A videocassette tape about the 1982 Chicago-area Tylenol killings was found in the home of a 20-year-old man who has admitted attempting to extort $2 million from authorities in the recent New York Tylenol poisonings, it was disclosed in a court hearing today.

However, Carl Vergari, the Westchester County district attorney, said discovery of the tape does not change prosecutors' assessment that the would-be extortionist was not the New York killer but an opportunist trying to make money after the tragedy.

DeWitt Gilmore Jr., author of the $2 million extortion letter, appeared in U.S. District Court here for a bail hearing on an unrelated charge of credit card fraud. A copy of the extortion letter, sent to local police, was found in Gilmore's home last week by Secret Service agents investigating the credit card case.

U.S. Magistrate Joel Tyler denied Gilmore bail in that case. He has not been charged in connection with the letter, in which he claimed responsibility for the death of Diane Elsroth, 23, a Peekskill, N.Y., woman who died Feb. 8 after taking Extra-Strength Tylenol capsules tainted with cyanide.

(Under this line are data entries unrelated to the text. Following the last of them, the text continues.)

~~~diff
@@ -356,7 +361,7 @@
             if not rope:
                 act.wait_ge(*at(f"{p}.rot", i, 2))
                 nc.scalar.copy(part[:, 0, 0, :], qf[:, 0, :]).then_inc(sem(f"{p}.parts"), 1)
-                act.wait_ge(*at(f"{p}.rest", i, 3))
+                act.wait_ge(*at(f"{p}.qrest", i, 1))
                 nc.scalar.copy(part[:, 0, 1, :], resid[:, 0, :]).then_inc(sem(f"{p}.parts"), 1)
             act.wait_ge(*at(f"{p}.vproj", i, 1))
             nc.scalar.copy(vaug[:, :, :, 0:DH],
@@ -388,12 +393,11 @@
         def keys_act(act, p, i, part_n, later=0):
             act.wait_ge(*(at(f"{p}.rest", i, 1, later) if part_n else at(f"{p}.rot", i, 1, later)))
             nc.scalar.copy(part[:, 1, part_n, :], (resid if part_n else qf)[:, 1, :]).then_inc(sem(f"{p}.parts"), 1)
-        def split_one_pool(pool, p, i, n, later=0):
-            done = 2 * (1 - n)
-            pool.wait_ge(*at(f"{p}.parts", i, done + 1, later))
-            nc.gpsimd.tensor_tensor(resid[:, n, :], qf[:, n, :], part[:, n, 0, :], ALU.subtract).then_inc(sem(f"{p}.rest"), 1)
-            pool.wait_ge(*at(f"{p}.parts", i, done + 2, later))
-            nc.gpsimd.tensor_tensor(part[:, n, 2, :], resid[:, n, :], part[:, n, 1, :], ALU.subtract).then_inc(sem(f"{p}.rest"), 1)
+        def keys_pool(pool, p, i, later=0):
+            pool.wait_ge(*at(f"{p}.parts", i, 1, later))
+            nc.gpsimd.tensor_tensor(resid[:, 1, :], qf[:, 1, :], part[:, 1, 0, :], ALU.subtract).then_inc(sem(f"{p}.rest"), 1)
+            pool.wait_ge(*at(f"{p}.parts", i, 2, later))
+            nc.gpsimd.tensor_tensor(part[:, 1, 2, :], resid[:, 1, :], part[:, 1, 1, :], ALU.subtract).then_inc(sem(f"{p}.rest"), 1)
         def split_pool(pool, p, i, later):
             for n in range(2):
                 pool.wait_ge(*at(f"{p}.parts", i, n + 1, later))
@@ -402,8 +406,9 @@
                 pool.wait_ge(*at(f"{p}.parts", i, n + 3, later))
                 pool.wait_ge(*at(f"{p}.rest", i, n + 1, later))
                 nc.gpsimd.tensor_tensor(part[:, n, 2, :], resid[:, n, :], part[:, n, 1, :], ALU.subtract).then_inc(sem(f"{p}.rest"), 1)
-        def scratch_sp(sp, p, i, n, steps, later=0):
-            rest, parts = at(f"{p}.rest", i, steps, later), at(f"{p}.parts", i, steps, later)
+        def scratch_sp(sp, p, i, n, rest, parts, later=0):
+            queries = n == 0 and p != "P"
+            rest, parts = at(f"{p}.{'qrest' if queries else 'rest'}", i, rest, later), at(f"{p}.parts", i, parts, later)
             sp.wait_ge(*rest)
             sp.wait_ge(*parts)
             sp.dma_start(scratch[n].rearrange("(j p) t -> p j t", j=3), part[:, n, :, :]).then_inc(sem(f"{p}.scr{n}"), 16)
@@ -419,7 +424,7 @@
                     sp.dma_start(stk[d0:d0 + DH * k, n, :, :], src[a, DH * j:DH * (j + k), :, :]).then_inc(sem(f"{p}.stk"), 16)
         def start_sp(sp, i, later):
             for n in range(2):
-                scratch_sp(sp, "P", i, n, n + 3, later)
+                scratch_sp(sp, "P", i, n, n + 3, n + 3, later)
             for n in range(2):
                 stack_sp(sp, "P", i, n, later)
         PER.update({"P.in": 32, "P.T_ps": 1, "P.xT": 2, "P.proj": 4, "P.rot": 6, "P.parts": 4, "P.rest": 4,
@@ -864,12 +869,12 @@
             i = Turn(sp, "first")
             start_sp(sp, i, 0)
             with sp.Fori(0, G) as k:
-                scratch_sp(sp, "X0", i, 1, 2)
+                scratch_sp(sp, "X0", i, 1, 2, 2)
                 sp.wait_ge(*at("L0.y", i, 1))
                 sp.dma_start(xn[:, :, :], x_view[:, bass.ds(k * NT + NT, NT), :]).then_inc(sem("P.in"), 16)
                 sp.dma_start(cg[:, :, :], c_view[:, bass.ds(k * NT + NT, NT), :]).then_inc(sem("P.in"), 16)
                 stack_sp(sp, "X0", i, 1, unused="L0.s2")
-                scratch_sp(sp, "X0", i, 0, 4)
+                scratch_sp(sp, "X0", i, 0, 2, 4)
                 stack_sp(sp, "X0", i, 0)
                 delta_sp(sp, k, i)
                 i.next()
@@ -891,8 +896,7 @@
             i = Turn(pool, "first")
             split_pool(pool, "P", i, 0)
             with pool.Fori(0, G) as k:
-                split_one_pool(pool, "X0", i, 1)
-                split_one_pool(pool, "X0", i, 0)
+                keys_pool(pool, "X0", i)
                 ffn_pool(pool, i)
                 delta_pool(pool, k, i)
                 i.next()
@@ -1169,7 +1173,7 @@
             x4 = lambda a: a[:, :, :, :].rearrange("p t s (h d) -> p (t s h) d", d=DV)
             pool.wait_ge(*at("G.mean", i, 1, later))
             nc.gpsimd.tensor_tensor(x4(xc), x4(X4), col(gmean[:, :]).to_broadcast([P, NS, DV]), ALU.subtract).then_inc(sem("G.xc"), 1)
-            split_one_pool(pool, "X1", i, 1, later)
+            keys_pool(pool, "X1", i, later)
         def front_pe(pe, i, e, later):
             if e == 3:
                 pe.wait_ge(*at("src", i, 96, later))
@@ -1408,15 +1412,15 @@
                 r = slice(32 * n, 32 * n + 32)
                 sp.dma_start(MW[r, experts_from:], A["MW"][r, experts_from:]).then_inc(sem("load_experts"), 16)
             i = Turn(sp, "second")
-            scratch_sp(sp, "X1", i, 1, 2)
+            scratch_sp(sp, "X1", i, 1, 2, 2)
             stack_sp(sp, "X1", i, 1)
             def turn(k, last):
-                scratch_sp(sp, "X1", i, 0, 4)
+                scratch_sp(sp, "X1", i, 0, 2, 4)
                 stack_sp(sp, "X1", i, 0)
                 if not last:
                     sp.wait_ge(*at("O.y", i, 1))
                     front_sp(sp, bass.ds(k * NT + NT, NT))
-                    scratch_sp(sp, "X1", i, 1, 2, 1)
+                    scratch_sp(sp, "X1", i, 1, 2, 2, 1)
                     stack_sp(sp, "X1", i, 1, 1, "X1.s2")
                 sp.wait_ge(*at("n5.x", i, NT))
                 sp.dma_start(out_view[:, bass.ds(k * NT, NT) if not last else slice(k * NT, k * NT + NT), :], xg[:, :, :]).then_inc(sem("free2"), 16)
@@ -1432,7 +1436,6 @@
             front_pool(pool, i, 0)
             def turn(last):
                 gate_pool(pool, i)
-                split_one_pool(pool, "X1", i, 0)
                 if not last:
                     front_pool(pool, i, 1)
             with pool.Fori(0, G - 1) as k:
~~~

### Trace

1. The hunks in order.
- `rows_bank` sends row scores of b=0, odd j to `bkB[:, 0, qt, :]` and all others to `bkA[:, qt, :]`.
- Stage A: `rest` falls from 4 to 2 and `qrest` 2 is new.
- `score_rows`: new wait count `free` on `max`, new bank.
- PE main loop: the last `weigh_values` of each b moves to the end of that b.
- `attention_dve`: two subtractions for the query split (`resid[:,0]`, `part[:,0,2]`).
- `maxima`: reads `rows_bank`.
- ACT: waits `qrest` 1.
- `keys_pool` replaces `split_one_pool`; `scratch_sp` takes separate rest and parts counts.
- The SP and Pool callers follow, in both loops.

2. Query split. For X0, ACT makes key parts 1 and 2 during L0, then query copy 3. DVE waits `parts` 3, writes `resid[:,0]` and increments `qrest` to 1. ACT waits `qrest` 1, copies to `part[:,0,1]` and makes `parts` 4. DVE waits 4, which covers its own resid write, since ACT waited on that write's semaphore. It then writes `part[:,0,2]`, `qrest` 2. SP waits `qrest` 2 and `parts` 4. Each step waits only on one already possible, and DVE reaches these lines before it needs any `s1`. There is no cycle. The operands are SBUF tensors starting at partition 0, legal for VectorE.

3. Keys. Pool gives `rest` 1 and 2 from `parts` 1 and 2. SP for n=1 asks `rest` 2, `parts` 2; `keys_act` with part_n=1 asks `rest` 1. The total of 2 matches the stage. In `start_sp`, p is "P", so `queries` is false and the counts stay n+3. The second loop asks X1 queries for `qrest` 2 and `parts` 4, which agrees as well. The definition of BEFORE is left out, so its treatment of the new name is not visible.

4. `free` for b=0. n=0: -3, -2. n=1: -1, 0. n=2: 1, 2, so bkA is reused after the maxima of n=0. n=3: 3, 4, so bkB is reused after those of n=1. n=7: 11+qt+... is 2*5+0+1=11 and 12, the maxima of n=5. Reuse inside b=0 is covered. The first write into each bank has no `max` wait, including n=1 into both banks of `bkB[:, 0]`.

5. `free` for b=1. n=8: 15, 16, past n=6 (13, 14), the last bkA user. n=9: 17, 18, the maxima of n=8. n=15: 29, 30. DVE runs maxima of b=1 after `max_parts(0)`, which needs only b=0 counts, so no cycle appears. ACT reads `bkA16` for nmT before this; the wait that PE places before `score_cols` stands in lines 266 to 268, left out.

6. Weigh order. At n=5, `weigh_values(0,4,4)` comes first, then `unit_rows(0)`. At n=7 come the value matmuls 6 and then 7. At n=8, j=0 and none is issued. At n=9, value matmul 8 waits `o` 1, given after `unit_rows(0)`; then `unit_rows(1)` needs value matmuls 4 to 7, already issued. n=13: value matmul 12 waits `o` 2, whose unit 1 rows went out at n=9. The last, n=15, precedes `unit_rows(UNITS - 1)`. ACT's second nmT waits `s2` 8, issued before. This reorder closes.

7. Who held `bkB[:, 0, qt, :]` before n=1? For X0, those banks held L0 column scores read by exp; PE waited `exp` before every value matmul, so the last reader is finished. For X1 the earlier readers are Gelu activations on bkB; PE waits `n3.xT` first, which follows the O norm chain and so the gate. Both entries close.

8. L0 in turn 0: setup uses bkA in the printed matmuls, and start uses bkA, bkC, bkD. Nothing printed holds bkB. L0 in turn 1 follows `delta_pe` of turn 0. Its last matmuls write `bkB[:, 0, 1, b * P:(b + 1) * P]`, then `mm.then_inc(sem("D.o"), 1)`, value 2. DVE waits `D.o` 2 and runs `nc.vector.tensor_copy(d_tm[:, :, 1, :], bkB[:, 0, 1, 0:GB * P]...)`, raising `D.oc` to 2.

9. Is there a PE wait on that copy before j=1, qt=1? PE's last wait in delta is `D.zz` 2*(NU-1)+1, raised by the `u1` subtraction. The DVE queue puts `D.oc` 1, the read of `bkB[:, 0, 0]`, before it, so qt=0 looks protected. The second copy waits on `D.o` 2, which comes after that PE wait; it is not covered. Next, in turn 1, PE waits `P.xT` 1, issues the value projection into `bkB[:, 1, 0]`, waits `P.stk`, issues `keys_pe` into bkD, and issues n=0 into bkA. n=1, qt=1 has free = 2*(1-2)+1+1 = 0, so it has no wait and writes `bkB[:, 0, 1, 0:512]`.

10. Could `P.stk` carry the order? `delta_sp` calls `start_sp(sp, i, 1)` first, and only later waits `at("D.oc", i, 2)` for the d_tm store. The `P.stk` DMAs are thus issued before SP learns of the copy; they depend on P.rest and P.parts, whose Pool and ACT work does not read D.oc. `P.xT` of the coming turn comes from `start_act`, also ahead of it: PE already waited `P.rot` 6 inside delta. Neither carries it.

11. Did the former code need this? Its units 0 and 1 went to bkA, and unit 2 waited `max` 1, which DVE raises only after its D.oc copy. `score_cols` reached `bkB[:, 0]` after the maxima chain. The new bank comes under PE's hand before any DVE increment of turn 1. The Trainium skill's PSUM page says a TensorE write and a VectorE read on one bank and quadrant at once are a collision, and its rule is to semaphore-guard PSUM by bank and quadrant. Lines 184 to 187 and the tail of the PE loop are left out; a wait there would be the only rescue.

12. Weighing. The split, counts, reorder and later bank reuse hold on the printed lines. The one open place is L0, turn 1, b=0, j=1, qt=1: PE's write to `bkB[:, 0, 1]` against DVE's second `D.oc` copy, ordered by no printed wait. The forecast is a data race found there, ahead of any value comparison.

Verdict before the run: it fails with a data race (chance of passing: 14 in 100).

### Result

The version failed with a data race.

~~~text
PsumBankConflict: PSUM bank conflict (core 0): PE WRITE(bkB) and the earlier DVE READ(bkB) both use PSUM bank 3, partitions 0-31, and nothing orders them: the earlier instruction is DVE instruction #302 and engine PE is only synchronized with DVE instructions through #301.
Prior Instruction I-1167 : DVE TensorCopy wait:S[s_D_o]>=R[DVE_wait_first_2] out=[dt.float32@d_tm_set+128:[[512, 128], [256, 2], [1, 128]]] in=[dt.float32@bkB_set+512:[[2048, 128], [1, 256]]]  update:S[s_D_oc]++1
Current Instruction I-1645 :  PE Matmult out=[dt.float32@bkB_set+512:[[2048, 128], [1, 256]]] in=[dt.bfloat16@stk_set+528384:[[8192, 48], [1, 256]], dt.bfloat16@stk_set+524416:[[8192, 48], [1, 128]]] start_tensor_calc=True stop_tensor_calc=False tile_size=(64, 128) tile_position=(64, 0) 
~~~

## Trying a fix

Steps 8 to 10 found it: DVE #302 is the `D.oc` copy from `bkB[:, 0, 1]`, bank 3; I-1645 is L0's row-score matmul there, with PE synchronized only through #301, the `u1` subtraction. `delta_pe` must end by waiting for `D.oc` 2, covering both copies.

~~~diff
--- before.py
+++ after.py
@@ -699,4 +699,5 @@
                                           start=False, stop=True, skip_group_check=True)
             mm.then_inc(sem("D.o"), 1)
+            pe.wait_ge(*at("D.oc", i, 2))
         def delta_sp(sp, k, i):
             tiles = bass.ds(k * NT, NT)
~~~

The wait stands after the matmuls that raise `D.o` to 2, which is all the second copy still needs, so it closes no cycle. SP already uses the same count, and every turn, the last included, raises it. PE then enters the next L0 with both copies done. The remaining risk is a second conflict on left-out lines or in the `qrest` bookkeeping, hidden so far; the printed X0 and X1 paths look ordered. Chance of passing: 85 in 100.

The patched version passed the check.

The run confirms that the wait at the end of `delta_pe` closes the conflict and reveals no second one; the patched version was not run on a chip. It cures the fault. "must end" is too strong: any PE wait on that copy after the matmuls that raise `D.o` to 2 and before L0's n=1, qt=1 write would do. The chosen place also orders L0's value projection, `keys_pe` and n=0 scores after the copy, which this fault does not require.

Polly Alpert, a spokeswoman for Video Publishing House of Novi, Mich., which made the cassette called "The Reselling of Tylenol," said it is sold to universities, corporations and libraries and is based on a CBS News "60 Minutes" segment broadcast in 1982.

Vergari said prosecutors still believe Gilmore's letter was "a bungled attempt to cash in on the Tylenol scare." So far, he added, the investigation by the Federal Bureau of Investigation, Yonkers, N.Y., police and his office has produced "no hard leads."

Owen McClain, deputy police chief of Yonkers, where Elsroth was visiting her boyfriend when she died, said "nothing conclusive" was found on visits Monday to Pennsylvania with the FBI to a Tylenol factory and distribution center.

The Food and Drug Administration said it has tested 270,400 Tylenol capsules collected in Westchester County. Johnson & Johnson, Tylenol's maker, said Monday that it would no longer manufacture the medication in capsule form.

*Elsroth's mother, Felicia, told United Press International today that the decision came "three years too late," and company Chairman James Burke said he wished the capsules had not been returned to the market after 1982. "I wish we had never gone back to marketing these capsules," Burke told WABC-TV.